Single-port thoracoscopy as a first-line approach & the “Chen esophagectomy”

Dr. Chih-Hao Chen at Mackay Memorial Hospital in Taiwan talks about his experiences with single port/ single incision thoracic surgery (SITS) as well as the “Chen esophagectomy”; a new single port approach to esophagectomies.

Single-port thoracoscopic surgery (SITS) as a first-line approach
With the advent of minimally invasive surgical techniques such as VATS, surgeons now have the ability to perform multiple surgical procedures such as lobectomy, decortication and even esophagectomy through 1 – 2 cm port incisions instead of traditional open surgery. However, as mentioned during an interview with Dr. Mark Dylewski, few American* surgeons have fully embraced this technology. Even fewer surgeons internationally have embraced the emerging single port techniques that have developed from VATS. One of these surgeons is Dr. Chih-Hao Chen at Mackay Memorial Hospital in Taiwan. We previously discussed one of his studies here at Cirugia de Torax, so it was with great delight when we had an opportunity to discuss his continuing research and development in this area in a series of emails.
Dr. Chen is currently in the forefront of the movement to make SITS a first-line approach for majority of thoracic surgery procedures that can currently be approached with traditional VATS. The biggest risk to this “less is more” approach to port placement is needing to add additional ports during the case (thus converting to traditional VATS 3-4 port approach).

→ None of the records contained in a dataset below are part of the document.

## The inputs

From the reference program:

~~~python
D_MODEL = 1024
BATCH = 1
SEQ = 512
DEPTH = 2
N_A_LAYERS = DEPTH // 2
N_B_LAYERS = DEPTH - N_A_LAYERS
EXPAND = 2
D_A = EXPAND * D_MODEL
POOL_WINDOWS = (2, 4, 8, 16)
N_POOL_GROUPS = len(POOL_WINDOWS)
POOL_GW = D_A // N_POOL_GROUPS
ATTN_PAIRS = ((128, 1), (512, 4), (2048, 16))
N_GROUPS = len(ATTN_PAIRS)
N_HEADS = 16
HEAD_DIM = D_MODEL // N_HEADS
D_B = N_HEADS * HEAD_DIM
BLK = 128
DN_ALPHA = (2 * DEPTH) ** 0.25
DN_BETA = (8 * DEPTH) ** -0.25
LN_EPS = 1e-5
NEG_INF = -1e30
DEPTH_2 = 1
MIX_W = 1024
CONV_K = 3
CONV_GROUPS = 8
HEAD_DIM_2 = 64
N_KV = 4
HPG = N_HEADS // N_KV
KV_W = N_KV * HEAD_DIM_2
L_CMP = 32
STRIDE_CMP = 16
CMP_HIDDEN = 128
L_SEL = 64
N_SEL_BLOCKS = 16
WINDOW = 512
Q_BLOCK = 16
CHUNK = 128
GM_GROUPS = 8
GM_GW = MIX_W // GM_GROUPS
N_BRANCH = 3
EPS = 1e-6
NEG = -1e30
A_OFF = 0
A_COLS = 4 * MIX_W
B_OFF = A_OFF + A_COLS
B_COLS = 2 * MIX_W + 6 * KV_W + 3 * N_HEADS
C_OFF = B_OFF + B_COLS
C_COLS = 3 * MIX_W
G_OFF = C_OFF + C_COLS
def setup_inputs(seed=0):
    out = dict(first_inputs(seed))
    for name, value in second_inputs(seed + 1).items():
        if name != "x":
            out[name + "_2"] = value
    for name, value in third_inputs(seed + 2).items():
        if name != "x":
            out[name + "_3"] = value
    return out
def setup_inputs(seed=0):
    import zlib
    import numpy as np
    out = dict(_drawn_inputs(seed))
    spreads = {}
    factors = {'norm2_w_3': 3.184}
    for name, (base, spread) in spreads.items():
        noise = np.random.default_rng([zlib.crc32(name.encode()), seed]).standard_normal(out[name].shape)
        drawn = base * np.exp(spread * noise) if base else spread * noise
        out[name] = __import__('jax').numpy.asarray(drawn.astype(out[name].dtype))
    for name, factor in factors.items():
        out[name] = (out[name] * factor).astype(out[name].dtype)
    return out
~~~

As Dr. Chen explains, “In contrast to creating 3 small wounds, I always try single-port first. If it is technically unavoidable, I would make the second port incision. If it is still difficult, a third port incision would be made. The conversion rate (to 2-port or three port methods not open) is very low in most conditions.
“I believe the role of SITS as a first-line endoscopic approach is possible in nearly all patients. So far, I have performed roughly, SITS in more than 150 patients with various thoracic diseases, including esophagectomy in 5 cases using 2.5 cm single incision”.
However, the contraindications for the SITS approach are mainly those with “unstable hemodynamics in trauma”, “highly complicated cancer resection(such as sleeve lobectomy, etc)” and “thick and dense peel in chronic empyema”.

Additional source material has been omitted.